1. Before the class, my questions were...
Updated: May 8
I came to this course with a big interest in Brecht, a very famous but mysterious figure…and I came with an awareness that many prevailing information and representation about Brecht are highly problematic, including lots of misunderstanding and clichés…
I brought with me also a great curiosity particularly about Brecht’s Learning Plays, an area lacking research, because of my background as a practitioner in drama-in-education, applied theatre and drama therapy…
Especially, more or less at the same period of time, Brecht was a pioneer, besides Moreno (the founder of Theatre of Spontaneity, Psychodrama, Sociodrama and Sociometry, an important root for many other applied theatres and action-methods in the latter half of the 20th century), proposing to put spectators into action, making them to experience drama/theatre as “spect-actor” (a term used by Boal later) for an in-and-out exploration leading to change—a change that has implications more than merely individual change, leading towards socio-political-cultural changes…
The main questions in my mind were:
1) Can Brecht’s idea/vision/theory/experiment of the learning plays inspire contemporary practices of applied theatre and any other theatre practices that do not satisfy with being an isolated pure art?
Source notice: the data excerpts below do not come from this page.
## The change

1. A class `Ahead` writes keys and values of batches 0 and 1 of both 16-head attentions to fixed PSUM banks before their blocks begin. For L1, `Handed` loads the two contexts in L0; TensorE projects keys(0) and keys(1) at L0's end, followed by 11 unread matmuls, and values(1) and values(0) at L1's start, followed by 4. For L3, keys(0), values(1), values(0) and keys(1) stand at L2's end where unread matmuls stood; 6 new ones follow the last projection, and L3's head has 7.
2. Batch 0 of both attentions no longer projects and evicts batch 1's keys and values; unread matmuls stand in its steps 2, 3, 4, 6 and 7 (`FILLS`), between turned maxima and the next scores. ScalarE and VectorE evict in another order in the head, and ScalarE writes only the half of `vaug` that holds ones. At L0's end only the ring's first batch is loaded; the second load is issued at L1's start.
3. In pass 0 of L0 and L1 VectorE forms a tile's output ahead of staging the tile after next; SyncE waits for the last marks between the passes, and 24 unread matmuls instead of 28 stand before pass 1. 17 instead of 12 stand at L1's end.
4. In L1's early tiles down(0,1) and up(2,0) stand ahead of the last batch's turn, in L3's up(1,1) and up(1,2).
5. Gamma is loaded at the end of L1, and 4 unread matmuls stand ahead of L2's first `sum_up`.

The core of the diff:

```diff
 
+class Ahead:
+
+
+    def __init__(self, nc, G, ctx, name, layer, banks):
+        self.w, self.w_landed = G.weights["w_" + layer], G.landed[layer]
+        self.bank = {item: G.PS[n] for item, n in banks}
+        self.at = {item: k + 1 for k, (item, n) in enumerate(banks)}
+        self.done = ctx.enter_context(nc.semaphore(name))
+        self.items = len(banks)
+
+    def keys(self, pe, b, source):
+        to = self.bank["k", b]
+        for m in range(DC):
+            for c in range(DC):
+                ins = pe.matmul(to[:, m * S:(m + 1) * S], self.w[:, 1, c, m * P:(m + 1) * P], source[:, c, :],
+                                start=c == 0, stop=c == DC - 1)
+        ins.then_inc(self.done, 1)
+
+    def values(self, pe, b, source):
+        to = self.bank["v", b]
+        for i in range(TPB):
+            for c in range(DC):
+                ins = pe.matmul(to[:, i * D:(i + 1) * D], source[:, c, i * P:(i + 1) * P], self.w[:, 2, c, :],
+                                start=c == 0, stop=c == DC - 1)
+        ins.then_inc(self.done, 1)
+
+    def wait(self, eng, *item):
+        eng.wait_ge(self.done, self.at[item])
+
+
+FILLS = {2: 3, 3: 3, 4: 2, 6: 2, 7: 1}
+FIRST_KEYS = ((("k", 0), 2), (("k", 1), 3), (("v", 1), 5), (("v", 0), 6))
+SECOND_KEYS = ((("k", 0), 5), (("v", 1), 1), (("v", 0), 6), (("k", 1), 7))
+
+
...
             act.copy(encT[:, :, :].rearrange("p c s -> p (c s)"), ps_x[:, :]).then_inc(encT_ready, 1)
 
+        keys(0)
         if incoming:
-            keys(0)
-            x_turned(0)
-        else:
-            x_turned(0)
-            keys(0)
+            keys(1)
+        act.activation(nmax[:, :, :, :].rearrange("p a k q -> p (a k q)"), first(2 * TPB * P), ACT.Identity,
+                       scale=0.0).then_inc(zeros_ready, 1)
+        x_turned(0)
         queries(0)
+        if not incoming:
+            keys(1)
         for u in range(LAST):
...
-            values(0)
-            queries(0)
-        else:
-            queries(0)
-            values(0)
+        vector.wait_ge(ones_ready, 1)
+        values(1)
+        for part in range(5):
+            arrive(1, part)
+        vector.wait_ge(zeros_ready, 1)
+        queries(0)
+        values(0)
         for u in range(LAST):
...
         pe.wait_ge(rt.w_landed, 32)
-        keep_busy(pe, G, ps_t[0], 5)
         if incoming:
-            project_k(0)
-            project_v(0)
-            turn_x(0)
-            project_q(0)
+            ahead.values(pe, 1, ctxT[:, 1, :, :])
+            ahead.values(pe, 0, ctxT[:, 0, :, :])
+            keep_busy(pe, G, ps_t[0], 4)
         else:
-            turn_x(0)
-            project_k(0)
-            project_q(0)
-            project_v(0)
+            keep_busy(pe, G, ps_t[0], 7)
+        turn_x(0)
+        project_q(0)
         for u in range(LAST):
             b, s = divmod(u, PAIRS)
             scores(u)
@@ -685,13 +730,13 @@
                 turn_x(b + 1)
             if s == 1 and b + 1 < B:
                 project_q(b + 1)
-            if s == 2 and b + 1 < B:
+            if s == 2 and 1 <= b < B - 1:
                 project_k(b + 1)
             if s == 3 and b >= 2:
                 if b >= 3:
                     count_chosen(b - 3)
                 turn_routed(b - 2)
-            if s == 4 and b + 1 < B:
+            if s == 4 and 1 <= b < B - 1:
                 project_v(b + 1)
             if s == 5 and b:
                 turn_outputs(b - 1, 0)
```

2) Can the accumulated practical experience and theorization of contemporary applied theatre practices contribute to Brecht’s vision/project of Learning Play, or be considered as an extension of this plan?
3) Can both Brecht’s learning play, as a critique and attempt to reform/revolutionize the mainstream theatre at his time, and different contemporary applied theatres inspire/inform my practices of theatre in the “art field” or “art industry”, now often constructed as something separated from the “applied field”?